After three years of intensive efforts to hold down hospital and physician fees, health-care costs for Los Angeles-area employees and their dependents are beginning to rise rapidly again despite moderating prices in other sectors of the economy, a study has found.
Figures compiled by U.S. Corporate Health Management, a Santa Monica-based health-care cost mangement company, show that charges covered by health insurance plans at nine of Southern California's largest employers rose 13% in 1985. Covered charges rose 9% in 1984.
Health-care expenditures had generally been slowing down since private insurers and the federal government's Medicare program first imposed economy measures beginning in 1983. Those measures sought to lower costs by encouraging shorter hospital stays. But the latest figures indicate that those efforts may have reached their limits, experts say.
Medical costs in Southern California are "increasing a lot faster than the consumer price index," said Patricia Dempster, chairman of the Los Angeles Employers Health Care Coalition, which commissioned the study. "A lot of employers are concerned about it. It seems that if you get things under control in one place by pushing down, it just squirts out someplace else."
The U.S. Corporate Health Management analysis of 1985 claims data focused on nine employers who had $136 million in total claims in 1985 from insuring 151,666 people.
The study, conducted for the Employers Health Care Coalition, a 35-member group of some of the state's largest employers, found that the most striking increases in health-care costs came in psychiatric and chemical dependency care, areas not yet fully covered by most federal and private medical cost-containment measures. Psychiatric hospital admissions, for instance, rose 25% over 1984 figures.

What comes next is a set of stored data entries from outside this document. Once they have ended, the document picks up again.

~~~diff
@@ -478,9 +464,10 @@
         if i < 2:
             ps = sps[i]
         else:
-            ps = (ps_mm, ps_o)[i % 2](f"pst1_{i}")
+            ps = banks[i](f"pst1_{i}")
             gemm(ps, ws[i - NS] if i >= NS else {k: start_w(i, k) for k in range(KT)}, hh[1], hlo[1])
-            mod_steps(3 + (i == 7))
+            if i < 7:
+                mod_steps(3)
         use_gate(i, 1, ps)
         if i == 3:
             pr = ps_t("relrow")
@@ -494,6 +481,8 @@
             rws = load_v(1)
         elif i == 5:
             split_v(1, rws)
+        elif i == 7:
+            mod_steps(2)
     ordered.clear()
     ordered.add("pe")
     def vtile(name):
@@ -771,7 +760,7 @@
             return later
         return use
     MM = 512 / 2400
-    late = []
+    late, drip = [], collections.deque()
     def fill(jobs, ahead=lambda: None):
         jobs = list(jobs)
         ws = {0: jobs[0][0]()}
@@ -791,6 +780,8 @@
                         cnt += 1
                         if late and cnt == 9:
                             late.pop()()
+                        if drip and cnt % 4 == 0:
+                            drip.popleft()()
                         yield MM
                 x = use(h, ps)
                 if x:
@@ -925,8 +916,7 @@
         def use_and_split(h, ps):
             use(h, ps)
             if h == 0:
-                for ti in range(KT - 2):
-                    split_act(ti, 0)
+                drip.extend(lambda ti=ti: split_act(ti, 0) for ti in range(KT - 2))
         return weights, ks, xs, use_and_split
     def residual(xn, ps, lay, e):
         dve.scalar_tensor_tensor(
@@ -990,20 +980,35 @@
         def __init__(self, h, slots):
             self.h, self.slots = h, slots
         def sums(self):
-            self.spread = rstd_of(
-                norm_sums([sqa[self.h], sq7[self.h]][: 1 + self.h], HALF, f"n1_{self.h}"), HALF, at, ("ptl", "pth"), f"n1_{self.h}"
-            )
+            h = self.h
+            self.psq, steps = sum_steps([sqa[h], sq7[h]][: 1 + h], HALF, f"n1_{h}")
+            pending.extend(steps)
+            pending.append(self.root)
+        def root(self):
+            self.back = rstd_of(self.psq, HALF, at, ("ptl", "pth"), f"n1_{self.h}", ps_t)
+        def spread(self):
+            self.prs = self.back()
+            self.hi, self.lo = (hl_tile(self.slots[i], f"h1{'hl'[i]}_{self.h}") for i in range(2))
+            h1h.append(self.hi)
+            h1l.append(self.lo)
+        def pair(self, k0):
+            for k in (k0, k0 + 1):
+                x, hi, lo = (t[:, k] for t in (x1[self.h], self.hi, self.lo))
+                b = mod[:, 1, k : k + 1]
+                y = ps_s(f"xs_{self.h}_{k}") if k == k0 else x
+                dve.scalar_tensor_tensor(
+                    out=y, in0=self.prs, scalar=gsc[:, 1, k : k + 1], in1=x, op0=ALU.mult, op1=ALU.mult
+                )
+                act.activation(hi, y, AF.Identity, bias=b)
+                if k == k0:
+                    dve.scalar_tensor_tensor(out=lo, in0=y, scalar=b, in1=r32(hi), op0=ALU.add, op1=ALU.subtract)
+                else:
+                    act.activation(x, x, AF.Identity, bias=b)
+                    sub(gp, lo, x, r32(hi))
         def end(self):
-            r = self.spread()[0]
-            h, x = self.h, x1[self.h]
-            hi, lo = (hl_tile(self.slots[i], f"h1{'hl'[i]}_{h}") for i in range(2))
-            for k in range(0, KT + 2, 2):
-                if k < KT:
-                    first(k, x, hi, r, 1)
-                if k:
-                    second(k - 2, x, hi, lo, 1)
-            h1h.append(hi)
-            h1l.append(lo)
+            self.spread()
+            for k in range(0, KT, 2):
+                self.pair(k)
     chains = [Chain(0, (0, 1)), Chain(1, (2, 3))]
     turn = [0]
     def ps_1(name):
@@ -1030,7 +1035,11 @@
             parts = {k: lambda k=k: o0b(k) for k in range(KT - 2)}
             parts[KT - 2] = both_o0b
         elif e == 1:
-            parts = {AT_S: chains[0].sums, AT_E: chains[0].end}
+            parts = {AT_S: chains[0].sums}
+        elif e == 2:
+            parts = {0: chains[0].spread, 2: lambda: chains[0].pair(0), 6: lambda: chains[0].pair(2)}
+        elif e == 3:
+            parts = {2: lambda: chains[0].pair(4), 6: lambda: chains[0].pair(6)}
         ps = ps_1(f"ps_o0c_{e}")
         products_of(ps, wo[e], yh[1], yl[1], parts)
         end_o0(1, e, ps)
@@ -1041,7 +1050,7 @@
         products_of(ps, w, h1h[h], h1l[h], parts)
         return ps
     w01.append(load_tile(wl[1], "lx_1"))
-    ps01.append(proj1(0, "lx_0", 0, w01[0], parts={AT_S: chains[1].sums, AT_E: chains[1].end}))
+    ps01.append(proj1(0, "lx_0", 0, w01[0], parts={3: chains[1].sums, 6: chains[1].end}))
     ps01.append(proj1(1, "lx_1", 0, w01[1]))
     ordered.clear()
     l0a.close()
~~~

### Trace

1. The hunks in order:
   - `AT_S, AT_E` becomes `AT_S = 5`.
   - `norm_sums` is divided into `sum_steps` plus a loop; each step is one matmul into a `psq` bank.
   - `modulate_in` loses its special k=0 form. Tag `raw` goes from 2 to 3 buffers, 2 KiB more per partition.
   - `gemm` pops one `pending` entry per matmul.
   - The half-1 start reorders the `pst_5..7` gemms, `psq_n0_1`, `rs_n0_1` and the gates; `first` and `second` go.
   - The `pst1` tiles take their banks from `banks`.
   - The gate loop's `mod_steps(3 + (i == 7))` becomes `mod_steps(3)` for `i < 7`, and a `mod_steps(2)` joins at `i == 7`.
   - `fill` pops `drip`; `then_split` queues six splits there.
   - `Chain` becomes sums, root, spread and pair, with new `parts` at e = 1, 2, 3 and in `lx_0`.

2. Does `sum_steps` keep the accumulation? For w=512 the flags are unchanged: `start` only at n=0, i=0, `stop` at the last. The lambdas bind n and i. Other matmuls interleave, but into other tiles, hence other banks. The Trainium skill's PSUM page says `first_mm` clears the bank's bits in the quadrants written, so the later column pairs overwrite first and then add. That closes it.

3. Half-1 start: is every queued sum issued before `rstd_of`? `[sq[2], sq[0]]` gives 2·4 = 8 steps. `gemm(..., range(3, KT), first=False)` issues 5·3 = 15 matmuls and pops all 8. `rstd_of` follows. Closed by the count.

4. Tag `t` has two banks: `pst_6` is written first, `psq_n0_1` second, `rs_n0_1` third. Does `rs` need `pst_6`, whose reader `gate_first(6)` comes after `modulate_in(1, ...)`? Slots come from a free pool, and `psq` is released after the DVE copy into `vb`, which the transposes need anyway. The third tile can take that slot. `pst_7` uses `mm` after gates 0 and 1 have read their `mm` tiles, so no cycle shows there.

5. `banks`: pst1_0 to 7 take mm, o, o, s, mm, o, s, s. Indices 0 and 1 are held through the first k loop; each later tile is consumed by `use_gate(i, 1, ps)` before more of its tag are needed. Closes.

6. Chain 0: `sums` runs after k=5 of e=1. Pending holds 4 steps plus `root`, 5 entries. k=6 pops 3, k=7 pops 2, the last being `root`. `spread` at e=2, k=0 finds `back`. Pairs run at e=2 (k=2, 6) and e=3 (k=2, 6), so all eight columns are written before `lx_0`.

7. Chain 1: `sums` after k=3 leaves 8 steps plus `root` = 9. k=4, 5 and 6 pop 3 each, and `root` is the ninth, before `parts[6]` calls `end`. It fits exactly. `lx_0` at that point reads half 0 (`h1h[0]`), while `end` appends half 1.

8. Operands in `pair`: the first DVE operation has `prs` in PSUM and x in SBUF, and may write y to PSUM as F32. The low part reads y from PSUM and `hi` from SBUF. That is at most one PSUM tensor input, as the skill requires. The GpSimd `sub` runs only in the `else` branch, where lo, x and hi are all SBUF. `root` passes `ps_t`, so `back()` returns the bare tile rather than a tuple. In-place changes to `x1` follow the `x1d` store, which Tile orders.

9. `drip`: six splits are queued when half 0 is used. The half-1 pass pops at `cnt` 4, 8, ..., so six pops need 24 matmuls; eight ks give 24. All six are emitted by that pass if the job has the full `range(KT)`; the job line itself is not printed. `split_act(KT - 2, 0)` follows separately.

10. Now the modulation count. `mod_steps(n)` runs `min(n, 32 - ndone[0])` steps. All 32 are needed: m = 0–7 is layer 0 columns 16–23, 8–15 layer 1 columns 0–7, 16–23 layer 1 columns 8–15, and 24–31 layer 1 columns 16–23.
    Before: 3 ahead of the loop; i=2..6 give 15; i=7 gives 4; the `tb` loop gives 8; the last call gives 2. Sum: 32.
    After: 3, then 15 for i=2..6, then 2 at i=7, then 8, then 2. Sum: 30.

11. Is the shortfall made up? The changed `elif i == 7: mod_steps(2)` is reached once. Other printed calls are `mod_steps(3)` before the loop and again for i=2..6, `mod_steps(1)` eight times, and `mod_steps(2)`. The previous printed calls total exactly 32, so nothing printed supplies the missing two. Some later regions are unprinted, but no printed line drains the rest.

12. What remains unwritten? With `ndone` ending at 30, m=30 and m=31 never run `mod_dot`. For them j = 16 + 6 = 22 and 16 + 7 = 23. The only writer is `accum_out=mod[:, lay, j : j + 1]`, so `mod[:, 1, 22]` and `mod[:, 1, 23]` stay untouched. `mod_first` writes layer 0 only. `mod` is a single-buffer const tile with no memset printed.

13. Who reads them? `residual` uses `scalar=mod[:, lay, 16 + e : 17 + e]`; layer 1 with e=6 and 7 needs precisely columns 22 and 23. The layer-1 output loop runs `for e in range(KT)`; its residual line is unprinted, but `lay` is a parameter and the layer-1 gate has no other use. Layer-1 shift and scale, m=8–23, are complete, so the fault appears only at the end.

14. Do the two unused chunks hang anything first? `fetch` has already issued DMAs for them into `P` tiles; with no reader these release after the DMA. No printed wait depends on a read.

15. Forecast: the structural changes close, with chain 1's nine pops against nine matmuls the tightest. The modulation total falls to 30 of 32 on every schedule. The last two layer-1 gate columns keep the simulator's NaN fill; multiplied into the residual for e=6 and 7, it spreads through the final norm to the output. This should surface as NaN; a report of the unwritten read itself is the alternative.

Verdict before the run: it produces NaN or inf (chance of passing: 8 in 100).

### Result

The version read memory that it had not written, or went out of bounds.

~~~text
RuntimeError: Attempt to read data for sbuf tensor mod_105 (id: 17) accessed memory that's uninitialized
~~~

Though the study said there was a 3% decrease in overall hospital admission rates, the average length of stay increased 6.4%. And most surprisingly, the study found that the backbone of the cost-cutting efforts--encouraging patients to get treated on an outpatient basis--was being thwarted in part by higher unit prices for some outpatient care, said Paula Nordhoff, a consultant for U.S. Corporate Health Care Management.
Outpatient surgical charges increased by 27%, Nordhoff said, adding: "We have recommended to several employers that they monitor their outpatient care closely."
The local findings parallel national figures released last week that showed an increase in health-care prices in 1986.
The Bureau of Labor Statistics reported that the price of medical goods and services rose 7.6% in the 12 months ending in July, compared to an overall increase in the consumer price index of only 1.6%.
During the comparable period a year earlier, the cost of medical goods and services increased 6.3% while the overall consumer price index rose 3.7%.
In Los Angeles, the price of medical care rose 7% for the 12 months ending in July, more than double the 3% increase in the cost of all measured goods and services, the bureau said.
Health-care experts offered a variety of explanations for the upturn. But many agreed that various efforts to control utilization of services seem to have been stretched to their limits.
"The easy stuff has been attacked," said Leonard D. Schaeffer, president of Blue Cross of California, the state's largest health insurer.
Indeed, many of the factors inflating the cost of health care are beyond the control of present monitoring and cost-cutting measures. Expensive new medical technology, rising medical malpractice awards and the tendency of doctors to practice so-called defensive medicine--ordering more tests and other procedures in order to protect themselves from any subsequent litigation--have all increased costs, experts say.
But most important, the nation's aging population has put more demands on the health-care system.